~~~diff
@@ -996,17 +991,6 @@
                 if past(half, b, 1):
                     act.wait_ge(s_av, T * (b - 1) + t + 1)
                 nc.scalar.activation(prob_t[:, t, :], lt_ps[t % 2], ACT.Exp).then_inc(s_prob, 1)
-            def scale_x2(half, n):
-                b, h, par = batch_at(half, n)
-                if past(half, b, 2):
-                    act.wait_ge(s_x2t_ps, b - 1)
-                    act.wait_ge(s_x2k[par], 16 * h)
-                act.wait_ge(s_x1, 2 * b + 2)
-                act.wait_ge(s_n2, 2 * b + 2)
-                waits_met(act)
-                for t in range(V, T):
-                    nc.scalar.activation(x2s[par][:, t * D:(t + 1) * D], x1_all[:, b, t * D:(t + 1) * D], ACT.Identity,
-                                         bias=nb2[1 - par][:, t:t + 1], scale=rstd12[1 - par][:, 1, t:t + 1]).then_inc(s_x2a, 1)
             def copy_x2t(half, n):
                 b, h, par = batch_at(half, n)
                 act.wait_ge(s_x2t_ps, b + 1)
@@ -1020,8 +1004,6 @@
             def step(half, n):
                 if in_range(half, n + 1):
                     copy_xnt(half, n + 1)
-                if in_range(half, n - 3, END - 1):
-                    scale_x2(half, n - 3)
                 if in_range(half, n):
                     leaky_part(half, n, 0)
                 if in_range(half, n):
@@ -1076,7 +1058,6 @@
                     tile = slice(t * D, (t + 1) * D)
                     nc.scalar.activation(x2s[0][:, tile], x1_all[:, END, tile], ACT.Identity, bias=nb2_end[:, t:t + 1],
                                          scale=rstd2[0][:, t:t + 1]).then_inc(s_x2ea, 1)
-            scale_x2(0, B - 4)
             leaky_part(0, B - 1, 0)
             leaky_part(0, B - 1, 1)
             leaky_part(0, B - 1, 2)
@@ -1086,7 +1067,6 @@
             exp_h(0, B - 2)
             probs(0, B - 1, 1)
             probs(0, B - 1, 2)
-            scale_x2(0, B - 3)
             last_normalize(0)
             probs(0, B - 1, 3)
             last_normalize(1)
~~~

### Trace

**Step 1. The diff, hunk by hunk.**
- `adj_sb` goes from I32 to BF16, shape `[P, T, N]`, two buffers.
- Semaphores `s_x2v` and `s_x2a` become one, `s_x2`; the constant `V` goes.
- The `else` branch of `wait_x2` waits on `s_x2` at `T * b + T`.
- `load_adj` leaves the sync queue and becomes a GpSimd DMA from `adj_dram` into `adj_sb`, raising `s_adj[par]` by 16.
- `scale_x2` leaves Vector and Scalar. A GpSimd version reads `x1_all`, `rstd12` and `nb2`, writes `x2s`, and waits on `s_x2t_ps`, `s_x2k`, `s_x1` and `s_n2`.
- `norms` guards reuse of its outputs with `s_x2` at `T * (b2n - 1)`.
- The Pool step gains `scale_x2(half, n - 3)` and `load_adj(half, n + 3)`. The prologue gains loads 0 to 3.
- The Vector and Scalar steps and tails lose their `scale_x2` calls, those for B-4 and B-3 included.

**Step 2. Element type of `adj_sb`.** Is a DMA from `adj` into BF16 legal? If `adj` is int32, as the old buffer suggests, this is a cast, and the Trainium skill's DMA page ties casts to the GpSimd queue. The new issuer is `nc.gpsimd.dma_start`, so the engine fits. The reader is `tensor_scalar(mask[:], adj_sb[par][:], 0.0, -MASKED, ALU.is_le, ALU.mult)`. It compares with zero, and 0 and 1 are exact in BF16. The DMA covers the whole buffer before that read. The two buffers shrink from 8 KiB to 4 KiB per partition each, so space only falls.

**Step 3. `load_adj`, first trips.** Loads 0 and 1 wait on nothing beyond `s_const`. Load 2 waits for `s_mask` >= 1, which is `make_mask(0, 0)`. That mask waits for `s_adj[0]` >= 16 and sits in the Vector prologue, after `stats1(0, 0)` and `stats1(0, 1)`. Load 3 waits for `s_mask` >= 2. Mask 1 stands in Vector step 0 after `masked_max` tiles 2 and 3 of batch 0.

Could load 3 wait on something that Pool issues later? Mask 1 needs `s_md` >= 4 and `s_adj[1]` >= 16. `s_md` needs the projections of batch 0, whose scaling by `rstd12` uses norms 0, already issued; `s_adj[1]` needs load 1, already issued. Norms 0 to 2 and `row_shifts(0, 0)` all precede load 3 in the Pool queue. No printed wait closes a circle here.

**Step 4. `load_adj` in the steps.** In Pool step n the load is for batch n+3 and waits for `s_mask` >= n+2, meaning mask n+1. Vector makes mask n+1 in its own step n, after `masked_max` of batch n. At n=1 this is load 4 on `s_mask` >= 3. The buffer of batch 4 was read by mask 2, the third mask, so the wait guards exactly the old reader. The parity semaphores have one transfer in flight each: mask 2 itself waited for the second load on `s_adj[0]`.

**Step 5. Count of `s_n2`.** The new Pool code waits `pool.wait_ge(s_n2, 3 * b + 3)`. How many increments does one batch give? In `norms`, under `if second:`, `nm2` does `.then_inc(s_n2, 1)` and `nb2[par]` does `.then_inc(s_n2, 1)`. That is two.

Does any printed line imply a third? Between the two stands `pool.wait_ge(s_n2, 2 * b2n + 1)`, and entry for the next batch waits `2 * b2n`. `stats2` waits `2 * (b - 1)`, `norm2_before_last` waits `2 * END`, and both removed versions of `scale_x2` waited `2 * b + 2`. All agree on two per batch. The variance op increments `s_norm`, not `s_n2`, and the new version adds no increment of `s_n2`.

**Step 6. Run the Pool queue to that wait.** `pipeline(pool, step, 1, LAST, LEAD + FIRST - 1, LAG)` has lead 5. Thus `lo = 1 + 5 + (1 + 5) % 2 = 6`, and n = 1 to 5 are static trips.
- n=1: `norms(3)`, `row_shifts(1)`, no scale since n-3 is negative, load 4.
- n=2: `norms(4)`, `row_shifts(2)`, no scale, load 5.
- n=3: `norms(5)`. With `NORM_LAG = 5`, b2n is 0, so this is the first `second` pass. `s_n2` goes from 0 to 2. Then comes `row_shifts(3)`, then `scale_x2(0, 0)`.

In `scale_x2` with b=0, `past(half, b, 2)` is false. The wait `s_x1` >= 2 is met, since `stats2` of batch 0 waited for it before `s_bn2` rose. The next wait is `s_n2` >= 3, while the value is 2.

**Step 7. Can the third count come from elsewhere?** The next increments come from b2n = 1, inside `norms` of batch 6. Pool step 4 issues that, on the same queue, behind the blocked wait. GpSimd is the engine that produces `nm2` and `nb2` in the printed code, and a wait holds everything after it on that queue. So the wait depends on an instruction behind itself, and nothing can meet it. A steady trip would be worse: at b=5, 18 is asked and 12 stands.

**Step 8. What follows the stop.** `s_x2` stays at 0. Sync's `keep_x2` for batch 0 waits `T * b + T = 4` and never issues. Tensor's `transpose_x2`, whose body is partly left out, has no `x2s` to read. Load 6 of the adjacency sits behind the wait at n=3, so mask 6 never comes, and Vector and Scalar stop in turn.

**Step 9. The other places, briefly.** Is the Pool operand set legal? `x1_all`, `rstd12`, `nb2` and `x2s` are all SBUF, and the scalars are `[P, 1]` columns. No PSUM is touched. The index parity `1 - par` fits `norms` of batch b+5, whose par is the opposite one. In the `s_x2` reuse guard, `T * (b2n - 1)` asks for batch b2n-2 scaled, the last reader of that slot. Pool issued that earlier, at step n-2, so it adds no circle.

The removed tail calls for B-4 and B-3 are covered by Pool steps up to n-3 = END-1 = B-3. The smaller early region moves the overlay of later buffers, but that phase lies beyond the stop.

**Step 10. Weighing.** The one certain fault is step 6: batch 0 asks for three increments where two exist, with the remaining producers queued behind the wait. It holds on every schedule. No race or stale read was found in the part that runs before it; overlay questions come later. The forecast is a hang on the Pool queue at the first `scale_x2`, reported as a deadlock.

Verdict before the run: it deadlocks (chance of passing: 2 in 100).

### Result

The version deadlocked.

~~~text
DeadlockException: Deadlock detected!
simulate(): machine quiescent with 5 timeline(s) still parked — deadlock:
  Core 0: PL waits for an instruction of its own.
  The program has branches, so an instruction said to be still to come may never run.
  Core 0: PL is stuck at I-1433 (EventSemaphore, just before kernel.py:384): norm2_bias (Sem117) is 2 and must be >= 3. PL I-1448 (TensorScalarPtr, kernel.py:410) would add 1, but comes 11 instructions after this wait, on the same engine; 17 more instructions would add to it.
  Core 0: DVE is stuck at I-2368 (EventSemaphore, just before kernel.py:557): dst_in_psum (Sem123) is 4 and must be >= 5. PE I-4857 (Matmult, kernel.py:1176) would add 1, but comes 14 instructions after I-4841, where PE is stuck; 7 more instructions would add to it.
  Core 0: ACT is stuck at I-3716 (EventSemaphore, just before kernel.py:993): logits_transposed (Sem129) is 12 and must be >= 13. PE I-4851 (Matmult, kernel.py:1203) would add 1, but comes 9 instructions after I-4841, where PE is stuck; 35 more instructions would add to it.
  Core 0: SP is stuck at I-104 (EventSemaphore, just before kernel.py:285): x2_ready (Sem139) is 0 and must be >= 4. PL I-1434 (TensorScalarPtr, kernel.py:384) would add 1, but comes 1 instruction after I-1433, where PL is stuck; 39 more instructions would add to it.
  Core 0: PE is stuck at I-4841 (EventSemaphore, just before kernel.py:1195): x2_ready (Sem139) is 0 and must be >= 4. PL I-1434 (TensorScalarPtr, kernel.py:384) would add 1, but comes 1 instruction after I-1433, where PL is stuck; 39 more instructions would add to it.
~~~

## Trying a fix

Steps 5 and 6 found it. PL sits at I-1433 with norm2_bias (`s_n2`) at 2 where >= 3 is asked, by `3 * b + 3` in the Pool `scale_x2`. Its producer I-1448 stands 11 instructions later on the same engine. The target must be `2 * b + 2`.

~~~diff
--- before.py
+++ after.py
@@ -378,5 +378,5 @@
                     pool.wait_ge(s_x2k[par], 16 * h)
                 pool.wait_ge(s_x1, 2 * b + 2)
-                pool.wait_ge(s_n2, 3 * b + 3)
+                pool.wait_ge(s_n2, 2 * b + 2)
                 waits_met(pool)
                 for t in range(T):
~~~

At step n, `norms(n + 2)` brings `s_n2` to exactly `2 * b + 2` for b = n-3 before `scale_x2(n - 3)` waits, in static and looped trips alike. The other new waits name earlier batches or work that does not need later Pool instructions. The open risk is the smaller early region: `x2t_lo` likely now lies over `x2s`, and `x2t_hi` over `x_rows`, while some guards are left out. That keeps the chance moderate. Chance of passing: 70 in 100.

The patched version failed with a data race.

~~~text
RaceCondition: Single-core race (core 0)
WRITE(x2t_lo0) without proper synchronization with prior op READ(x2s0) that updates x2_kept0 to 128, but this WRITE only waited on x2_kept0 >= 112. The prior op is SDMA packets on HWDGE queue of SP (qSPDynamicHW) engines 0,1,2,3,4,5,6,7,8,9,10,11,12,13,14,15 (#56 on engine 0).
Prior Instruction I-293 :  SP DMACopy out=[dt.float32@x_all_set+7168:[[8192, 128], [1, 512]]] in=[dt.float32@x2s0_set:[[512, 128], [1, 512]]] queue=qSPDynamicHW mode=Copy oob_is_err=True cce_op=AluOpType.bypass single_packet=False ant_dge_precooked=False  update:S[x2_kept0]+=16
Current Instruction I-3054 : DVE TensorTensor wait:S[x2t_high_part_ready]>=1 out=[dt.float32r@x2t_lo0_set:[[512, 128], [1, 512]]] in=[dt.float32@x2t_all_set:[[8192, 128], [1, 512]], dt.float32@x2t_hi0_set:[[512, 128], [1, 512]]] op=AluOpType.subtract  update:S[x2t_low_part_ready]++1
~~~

┄┄┄┄┄┄

Scan the entries above for the line containing "goes from I32", and copy it and all lines after it exactly, down to and including the line containing "of batch 0.".

» **EXERCISE RESPONSE**
- `adj_sb` goes from I32 to BF16, shape `[P, T, N]`, two buffers.
- Semaphores `s_x2v` and `s_x2a` become one, `s_x2`; the constant `V` goes.
- The `else` branch of `wait_x2` waits on `s_x2` at `T * b + T`.
- `load_adj` leaves the sync queue and becomes a GpSimd DMA from `adj_dram` into `adj_sb`, raising `s_adj[par]` by 16.
- `scale_x2` leaves Vector and Scalar. A GpSimd version reads `x1_all`, `rstd12` and `nb2`, writes `x2s`, and waits on `s_x2t_ps`, `s_x2k`, `s_x1` and `s_n2`.
- `norms` guards reuse of its outputs with `s_x2` at `T * (b2n - 1)`.
- The Pool step gains `scale_x2(half, n - 3)` and `load_adj(half, n + 3)`. The prologue gains loads 0 to 3.
- The Vector and Scalar steps and tails lose their `scale_x2` calls, those for B-4 and B-3 included.

**Step 2. Element type of `adj_sb`.** Is a DMA from `adj` into BF16 legal? If `adj` is int32, as the old buffer suggests, this is a cast, and the Trainium skill's DMA page ties casts to the GpSimd queue. The new issuer is `nc.gpsimd.dma_start`, so the engine fits. The reader is `tensor_scalar(mask[:], adj_sb[par][:], 0.0, -MASKED, ALU.is_le, ALU.mult)`. It compares with zero, and 0 and 1 are exact in BF16. The DMA covers the whole buffer before that read. The two buffers shrink from 8 KiB to 4 KiB per partition each, so space only falls.

**Step 3. `load_adj`, first trips.** Loads 0 and 1 wait on nothing beyond `s_const`. Load 2 waits for `s_mask` >= 1, which is `make_mask(0, 0)`. That mask waits for `s_adj[0]` >= 16 and sits in the Vector prologue, after `stats1(0, 0)` and `stats1(0, 1)`. Load 3 waits for `s_mask` >= 2. Mask 1 stands in Vector step 0 after `masked_max` tiles 2 and 3 of batch 0.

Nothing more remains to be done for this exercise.